**What the exercise asks:** Nothing in the entries may be dropped: restate them word for word.

**Data supplied:**
================

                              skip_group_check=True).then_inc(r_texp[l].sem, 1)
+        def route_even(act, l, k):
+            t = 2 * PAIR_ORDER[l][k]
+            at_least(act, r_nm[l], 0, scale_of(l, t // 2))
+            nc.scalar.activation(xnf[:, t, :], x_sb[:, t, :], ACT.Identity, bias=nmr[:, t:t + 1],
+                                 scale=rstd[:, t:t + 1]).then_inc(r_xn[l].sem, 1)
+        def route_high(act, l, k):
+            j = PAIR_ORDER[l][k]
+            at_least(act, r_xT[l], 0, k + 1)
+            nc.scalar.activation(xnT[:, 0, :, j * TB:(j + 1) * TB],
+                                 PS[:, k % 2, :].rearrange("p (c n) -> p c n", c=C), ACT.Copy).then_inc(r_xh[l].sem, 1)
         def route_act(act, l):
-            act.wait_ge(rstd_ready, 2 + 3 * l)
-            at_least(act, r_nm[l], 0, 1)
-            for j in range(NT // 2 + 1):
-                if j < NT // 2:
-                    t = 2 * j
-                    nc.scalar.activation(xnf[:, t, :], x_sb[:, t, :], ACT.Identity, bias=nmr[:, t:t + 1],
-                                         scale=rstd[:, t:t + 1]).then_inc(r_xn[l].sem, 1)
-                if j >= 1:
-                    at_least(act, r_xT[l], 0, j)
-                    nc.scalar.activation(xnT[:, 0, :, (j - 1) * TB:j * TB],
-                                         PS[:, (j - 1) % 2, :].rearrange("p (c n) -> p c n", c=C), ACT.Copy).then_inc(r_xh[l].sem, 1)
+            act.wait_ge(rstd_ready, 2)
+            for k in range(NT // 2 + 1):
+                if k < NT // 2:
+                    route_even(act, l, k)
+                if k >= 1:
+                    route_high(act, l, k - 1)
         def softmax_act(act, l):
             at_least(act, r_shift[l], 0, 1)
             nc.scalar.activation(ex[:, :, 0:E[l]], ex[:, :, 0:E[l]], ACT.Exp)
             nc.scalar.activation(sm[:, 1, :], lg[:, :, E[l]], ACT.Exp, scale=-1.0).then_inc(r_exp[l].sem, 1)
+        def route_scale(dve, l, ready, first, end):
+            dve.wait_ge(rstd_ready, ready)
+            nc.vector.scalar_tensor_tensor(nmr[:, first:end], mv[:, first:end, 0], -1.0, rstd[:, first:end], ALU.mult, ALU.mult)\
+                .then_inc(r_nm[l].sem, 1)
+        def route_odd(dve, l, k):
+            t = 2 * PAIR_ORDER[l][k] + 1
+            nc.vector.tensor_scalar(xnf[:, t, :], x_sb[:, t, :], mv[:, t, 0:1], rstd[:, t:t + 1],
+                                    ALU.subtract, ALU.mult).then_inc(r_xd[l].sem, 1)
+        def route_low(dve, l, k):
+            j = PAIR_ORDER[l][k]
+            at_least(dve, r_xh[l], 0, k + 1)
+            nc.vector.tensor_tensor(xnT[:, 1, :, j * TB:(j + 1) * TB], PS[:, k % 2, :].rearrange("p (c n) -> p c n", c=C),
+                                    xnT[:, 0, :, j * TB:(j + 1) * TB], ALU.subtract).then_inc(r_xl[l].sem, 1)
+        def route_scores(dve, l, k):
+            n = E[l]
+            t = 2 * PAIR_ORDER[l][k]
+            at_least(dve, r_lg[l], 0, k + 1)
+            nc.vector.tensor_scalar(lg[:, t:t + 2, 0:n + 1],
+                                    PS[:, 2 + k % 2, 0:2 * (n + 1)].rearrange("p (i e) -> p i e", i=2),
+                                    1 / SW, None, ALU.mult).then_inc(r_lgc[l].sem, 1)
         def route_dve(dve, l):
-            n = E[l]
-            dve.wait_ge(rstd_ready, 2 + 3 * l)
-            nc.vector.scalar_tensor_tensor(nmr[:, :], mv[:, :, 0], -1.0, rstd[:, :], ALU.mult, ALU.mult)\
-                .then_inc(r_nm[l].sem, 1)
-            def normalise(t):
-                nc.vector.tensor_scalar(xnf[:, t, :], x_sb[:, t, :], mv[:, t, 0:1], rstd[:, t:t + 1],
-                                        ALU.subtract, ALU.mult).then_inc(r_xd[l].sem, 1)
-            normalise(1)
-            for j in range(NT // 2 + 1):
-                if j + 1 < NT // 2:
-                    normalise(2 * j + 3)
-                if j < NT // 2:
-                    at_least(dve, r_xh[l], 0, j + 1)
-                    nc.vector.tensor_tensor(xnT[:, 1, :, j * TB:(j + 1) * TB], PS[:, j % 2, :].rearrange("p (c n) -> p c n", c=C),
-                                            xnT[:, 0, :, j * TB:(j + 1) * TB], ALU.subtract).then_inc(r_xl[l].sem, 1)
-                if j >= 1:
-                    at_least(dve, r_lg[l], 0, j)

================

**Written answer:**
                              skip_group_check=True).then_inc(r_texp[l].sem, 1)
+        def route_even(act, l, k):
+            t = 2 * PAIR_ORDER[l][k]
+            at_least(act, r_nm[l], 0, scale_of(l, t // 2))
+            nc.scalar.activation(xnf[:, t, :], x_sb[:, t, :], ACT.Identity, bias=nmr[:, t:t + 1],
+                                 scale=rstd[:, t:t + 1]).then_inc(r_xn[l].sem, 1)
+        def route_high(act, l, k):
+            j = PAIR_ORDER[l][k]
+            at_least(act, r_xT[l], 0, k + 1)
+            nc.scalar.activation(xnT[:, 0, :, j * TB:(j + 1) * TB],
+                                 PS[:, k % 2, :].rearrange("p (c n) -> p c n", c=C), ACT.Copy).then_inc(r_xh[l].sem, 1)
         def route_act(act, l):
-            act.wait_ge(rstd_ready, 2 + 3 * l)
-            at_least(act, r_nm[l], 0, 1)
-            for j in range(NT // 2 + 1):
-                if j < NT // 2:
-                    t = 2 * j
-                    nc.scalar.activation(xnf[:, t, :], x_sb[:, t, :], ACT.Identity, bias=nmr[:, t:t + 1],
-                                         scale=rstd[:, t:t + 1]).then_inc(r_xn[l].sem, 1)
-                if j >= 1:
-                    at_least(act, r_xT[l], 0, j)
-                    nc.scalar.activation(xnT[:, 0, :, (j - 1) * TB:j * TB],
-                                         PS[:, (j - 1) % 2, :].rearrange("p (c n) -> p c n", c=C), ACT.Copy).then_inc(r_xh[l].sem, 1)
+            act.wait_ge(rstd_ready, 2)
+            for k in range(NT // 2 + 1):
+                if k < NT // 2:
+                    route_even(act, l, k)
+                if k >= 1:
+                    route_high(act, l, k - 1)
         def softmax_act(act, l):
             at_least(act, r_shift[l], 0, 1)
             nc.scalar.activation(ex[:, :, 0:E[l]], ex[:, :, 0:E[l]], ACT.Exp)
             nc.scalar.activation(sm[:, 1, :], lg[:, :, E[l]], ACT.Exp, scale=-1.0).then_inc(r_exp[l].sem, 1)
+        def route_scale(dve, l, ready, first, end):
+            dve.wait_ge(rstd_ready, ready)
+            nc.vector.scalar_tensor_tensor(nmr[:, first:end], mv[:, first:end, 0], -1.0, rstd[:, first:end], ALU.mult, ALU.mult)\
+                .then_inc(r_nm[l].sem, 1)
+        def route_odd(dve, l, k):
+            t = 2 * PAIR_ORDER[l][k] + 1
+            nc.vector.tensor_scalar(xnf[:, t, :], x_sb[:, t, :], mv[:, t, 0:1], rstd[:, t:t + 1],
+                                    ALU.subtract, ALU.mult).then_inc(r_xd[l].sem, 1)
+        def route_low(dve, l, k):
+            j = PAIR_ORDER[l][k]
+            at_least(dve, r_xh[l], 0, k + 1)
+            nc.vector.tensor_tensor(xnT[:, 1, :, j * TB:(j + 1) * TB], PS[:, k % 2, :].rearrange("p (c n) -> p c n", c=C),
+                                    xnT[:, 0, :, j * TB:(j + 1) * TB], ALU.subtract).then_inc(r_xl[l].sem, 1)
+        def route_scores(dve, l, k):
+            n = E[l]
+            t = 2 * PAIR_ORDER[l][k]
+            at_least(dve, r_lg[l], 0, k + 1)
+            nc.vector.tensor_scalar(lg[:, t:t + 2, 0:n + 1],
+                                    PS[:, 2 + k % 2, 0:2 * (n + 1)].rearrange("p (i e) -> p i e", i=2),
+                                    1 / SW, None, ALU.mult).then_inc(r_lgc[l].sem, 1)
         def route_dve(dve, l):
-            n = E[l]
-            dve.wait_ge(rstd_ready, 2 + 3 * l)
-            nc.vector.scalar_tensor_tensor(nmr[:, :], mv[:, :, 0], -1.0, rstd[:, :], ALU.mult, ALU.mult)\
-                .then_inc(r_nm[l].sem, 1)
-            def normalise(t):
-                nc.vector.tensor_scalar(xnf[:, t, :], x_sb[:, t, :], mv[:, t, 0:1], rstd[:, t:t + 1],
-                                        ALU.subtract, ALU.mult).then_inc(r_xd[l].sem, 1)
-            normalise(1)
-            for j in range(NT // 2 + 1):
-                if j + 1 < NT // 2:
-                    normalise(2 * j + 3)
-                if j < NT // 2:
-                    at_least(dve, r_xh[l], 0, j + 1)
-                    nc.vector.tensor_tensor(xnT[:, 1, :, j * TB:(j + 1) * TB], PS[:, j % 2, :].rearrange("p (c n) -> p c n", c=C),
-                                            xnT[:, 0, :, j * TB:(j + 1) * TB], ALU.subtract).then_inc(r_xl[l].sem, 1)
-                if j >= 1:
-                    at_least(dve, r_lg[l], 0, j)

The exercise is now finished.